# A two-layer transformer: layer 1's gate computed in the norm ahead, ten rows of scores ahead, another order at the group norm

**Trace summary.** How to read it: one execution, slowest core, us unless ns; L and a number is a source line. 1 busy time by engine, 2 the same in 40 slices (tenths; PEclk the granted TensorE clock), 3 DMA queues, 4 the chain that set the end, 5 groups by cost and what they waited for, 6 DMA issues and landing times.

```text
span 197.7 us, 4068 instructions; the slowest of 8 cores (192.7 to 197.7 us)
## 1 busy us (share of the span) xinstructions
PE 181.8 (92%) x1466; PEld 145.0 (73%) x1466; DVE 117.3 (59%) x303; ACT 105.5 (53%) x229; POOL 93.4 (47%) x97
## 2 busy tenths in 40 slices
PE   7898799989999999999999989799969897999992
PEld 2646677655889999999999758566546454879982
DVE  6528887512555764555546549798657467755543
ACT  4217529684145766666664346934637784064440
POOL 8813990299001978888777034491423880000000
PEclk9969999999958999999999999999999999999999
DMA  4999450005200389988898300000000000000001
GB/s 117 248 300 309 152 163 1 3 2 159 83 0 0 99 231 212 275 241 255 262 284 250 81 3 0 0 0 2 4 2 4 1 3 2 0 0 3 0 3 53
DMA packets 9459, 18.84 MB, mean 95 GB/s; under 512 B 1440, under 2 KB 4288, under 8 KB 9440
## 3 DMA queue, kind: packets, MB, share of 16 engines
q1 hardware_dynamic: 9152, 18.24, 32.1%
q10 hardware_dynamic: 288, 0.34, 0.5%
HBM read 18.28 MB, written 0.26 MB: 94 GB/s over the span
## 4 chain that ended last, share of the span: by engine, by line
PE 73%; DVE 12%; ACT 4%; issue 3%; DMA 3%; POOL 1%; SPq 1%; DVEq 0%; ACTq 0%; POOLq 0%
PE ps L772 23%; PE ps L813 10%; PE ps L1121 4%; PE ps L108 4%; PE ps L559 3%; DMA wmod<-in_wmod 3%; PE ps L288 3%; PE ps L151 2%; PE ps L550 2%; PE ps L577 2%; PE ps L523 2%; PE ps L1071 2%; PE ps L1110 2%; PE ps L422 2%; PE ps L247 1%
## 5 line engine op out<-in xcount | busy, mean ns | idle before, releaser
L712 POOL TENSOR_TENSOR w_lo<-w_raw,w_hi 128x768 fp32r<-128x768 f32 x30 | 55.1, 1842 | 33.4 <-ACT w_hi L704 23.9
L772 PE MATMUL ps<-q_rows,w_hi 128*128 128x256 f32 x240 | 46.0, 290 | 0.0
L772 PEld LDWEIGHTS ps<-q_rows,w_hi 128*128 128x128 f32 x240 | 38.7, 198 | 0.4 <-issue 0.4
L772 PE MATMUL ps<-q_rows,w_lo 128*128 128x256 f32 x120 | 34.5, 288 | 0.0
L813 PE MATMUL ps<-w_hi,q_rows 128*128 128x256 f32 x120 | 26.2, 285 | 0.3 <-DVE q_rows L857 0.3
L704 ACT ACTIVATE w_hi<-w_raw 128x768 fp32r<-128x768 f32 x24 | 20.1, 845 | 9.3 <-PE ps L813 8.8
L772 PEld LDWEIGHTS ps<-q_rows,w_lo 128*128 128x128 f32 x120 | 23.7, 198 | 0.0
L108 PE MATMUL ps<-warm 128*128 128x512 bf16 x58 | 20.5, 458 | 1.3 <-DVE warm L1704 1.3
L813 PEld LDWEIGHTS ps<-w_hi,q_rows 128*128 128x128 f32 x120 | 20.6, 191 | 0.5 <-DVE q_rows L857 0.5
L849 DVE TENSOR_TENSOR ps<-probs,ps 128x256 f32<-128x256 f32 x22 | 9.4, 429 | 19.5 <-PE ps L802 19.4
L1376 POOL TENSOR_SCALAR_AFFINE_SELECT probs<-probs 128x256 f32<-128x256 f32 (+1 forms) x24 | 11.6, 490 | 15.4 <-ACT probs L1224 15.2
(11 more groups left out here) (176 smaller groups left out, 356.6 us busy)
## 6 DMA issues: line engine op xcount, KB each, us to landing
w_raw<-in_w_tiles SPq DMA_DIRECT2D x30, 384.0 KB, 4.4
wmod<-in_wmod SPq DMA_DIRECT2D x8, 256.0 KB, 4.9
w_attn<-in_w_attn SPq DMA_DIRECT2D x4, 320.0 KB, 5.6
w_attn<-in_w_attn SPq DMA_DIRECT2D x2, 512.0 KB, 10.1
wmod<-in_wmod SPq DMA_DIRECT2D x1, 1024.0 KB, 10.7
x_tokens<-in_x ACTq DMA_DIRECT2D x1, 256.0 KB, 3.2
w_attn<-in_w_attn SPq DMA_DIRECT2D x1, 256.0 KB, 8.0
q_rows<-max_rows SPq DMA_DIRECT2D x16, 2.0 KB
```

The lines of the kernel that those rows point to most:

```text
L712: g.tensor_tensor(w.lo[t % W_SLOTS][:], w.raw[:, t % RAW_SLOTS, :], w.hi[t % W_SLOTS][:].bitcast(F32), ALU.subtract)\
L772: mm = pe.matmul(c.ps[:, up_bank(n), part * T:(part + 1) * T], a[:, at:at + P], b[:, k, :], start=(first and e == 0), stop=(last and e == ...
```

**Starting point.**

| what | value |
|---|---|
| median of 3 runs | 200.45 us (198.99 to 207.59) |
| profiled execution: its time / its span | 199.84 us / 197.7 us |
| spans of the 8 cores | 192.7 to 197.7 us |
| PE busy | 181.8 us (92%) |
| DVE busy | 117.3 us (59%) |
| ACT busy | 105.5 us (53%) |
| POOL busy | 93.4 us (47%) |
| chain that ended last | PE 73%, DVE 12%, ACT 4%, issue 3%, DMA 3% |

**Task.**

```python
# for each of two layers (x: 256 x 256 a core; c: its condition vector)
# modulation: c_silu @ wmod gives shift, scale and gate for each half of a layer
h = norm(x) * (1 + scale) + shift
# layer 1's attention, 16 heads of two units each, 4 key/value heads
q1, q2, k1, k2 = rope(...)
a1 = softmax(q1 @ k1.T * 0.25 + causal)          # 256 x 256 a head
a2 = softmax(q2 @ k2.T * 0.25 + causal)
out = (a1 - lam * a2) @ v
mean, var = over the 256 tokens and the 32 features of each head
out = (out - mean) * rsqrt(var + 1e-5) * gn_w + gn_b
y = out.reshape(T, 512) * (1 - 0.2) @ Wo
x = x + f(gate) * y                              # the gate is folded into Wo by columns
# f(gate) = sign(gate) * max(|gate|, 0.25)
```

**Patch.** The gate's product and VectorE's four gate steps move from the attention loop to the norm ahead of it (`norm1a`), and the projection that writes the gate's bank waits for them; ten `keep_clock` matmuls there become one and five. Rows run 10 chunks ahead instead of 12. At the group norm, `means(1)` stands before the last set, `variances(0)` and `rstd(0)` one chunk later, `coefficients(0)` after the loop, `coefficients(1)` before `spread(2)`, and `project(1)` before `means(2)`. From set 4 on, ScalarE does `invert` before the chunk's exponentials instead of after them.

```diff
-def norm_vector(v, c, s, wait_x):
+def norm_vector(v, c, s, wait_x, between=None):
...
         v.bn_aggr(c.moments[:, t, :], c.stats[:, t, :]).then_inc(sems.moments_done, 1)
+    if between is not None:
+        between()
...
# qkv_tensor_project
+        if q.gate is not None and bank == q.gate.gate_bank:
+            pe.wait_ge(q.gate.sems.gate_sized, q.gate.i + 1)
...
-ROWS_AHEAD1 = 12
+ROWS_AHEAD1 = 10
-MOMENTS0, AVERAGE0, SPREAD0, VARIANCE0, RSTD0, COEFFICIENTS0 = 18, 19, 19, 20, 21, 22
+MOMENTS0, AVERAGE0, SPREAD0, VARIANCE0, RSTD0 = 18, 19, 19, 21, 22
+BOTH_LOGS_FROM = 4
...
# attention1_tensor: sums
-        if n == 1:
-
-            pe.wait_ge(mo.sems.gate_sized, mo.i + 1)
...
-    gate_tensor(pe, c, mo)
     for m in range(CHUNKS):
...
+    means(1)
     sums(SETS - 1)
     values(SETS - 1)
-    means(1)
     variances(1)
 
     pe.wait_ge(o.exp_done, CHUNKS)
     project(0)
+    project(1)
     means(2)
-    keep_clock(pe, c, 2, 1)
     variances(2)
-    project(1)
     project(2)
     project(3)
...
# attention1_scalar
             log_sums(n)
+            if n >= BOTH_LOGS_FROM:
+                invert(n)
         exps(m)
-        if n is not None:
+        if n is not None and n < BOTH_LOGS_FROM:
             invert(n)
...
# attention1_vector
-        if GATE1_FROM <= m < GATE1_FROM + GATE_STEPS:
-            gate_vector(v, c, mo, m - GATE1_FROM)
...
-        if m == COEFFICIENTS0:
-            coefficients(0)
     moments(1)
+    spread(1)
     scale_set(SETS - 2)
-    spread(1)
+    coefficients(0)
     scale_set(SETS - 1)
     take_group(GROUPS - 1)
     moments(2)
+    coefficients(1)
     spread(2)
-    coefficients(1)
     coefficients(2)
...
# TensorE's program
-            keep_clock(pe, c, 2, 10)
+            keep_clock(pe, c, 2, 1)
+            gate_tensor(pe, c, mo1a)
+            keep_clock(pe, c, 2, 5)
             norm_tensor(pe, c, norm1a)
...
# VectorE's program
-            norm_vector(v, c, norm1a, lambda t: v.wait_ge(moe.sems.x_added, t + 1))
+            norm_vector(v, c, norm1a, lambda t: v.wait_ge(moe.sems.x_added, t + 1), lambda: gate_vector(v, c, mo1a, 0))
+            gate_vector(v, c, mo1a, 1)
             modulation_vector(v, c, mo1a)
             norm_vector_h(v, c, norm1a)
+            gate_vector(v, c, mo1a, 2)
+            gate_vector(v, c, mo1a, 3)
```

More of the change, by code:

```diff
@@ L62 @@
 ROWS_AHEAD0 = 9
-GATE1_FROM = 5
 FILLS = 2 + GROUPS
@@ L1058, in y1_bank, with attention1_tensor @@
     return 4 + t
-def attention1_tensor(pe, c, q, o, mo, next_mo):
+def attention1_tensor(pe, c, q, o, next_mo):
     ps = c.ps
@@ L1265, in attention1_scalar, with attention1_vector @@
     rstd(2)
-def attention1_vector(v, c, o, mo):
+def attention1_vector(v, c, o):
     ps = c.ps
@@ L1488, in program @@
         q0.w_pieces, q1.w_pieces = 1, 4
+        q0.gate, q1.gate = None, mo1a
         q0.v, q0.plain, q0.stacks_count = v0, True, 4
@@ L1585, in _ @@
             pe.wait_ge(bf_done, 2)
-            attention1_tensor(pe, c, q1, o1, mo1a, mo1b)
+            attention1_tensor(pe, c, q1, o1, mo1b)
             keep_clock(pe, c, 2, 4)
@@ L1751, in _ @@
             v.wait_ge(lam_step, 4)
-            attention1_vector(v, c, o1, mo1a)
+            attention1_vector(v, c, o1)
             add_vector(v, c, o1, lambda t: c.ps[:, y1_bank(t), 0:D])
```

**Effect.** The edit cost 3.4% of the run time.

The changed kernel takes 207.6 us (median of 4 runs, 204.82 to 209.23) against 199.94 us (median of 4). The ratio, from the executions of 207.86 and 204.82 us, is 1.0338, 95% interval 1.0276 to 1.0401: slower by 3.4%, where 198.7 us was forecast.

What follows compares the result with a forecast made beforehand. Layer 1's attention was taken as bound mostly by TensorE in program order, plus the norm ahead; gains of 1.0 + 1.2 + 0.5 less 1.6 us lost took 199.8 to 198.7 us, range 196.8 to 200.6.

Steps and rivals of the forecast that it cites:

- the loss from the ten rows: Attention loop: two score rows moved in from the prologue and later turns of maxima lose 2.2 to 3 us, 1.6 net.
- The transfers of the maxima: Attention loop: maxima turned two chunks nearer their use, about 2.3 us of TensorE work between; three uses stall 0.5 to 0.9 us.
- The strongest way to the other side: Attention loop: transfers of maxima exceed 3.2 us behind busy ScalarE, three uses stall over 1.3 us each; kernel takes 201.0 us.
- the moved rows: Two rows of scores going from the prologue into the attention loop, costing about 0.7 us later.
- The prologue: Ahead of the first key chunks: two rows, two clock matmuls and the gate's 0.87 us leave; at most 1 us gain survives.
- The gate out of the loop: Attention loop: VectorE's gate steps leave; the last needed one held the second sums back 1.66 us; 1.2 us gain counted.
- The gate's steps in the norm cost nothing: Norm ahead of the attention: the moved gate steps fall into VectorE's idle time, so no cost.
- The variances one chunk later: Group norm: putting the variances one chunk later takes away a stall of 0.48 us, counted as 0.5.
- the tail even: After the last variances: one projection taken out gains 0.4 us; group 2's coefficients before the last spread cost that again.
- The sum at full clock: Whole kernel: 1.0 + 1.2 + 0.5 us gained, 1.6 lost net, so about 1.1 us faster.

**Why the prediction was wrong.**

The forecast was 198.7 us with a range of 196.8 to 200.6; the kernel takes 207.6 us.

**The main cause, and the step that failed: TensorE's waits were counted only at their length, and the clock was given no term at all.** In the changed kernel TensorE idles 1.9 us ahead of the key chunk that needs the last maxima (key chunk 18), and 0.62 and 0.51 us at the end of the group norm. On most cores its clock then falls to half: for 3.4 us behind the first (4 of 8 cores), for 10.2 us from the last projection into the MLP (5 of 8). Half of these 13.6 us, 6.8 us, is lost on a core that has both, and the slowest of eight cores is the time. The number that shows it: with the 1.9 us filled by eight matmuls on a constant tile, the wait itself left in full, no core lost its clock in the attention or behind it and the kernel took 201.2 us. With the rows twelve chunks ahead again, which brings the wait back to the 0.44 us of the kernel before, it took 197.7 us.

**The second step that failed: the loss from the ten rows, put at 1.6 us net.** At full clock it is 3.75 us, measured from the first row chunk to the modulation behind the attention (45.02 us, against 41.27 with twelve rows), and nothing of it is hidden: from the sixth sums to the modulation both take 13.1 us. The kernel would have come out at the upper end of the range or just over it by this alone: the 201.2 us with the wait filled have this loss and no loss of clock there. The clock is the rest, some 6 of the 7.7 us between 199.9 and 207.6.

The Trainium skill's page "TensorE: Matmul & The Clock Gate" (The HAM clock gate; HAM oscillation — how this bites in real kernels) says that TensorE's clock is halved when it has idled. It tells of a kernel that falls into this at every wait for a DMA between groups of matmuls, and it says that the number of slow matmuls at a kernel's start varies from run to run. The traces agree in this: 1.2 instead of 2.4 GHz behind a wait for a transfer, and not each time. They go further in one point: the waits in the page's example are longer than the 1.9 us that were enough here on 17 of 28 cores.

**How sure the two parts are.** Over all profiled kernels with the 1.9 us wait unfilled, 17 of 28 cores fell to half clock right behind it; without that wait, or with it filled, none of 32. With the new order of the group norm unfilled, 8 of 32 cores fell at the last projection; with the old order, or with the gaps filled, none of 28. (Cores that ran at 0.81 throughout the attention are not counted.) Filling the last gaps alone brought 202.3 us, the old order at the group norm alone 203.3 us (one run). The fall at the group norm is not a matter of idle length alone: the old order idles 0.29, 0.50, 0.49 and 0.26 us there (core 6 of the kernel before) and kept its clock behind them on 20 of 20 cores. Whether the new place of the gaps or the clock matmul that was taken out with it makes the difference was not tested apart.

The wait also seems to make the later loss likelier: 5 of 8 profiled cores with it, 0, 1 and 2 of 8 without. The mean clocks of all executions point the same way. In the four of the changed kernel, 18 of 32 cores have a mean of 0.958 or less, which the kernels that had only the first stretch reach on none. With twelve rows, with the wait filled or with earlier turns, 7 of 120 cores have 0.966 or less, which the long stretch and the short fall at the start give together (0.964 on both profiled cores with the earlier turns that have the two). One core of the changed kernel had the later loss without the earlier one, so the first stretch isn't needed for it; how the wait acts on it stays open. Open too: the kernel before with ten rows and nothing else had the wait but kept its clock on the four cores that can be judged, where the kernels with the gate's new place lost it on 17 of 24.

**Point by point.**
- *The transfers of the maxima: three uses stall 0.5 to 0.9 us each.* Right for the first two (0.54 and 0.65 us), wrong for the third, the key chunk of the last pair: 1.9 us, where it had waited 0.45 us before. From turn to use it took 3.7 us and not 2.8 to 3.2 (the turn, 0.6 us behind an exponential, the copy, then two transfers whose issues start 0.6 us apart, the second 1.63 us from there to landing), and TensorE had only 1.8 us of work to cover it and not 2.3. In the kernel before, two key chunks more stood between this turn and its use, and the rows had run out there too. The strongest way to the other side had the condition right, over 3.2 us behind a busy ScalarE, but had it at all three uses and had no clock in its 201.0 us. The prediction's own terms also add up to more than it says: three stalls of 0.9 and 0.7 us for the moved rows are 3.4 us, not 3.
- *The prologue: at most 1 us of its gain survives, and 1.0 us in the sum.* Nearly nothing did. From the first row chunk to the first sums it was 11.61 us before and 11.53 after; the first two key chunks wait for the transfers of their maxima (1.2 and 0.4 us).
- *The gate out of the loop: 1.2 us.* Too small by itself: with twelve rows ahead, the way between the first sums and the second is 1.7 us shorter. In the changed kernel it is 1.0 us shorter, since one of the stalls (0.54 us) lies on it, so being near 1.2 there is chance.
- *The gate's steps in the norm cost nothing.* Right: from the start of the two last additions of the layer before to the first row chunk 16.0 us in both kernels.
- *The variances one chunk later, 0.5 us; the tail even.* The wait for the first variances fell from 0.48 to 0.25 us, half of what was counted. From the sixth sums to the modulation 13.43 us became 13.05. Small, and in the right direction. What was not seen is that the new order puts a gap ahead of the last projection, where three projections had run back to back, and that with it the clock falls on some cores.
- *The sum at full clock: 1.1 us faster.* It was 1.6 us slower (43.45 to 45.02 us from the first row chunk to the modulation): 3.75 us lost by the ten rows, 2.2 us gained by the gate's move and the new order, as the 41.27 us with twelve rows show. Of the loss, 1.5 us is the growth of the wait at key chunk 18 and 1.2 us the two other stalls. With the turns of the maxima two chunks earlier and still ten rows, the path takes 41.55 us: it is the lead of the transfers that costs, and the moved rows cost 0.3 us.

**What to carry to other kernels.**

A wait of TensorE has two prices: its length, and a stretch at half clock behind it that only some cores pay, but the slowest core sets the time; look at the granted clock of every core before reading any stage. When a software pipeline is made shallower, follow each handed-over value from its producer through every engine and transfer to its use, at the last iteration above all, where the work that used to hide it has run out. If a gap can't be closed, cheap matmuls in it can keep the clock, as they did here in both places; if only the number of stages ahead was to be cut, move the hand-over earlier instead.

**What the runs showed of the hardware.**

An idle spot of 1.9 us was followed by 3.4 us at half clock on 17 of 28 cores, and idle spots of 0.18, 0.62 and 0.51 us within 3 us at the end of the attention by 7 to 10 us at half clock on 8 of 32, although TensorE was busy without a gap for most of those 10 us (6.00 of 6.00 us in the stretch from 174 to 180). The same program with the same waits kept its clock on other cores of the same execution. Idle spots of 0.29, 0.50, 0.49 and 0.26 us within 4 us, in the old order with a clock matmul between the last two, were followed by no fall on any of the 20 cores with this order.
○ ○ ○ ○ ○
What you will do:
The answer must be every line of the data that contains the word "leave".

Result:
- The prologue: Ahead of the first key chunks: two rows, two clock matmuls and the gate's 0.87 us leave; at most 1 us gain survives.
- The gate out of the loop: Attention loop: VectorE's gate steps leave; the last needed one held the second sums back 1.66 us; 1.2 us gain counted.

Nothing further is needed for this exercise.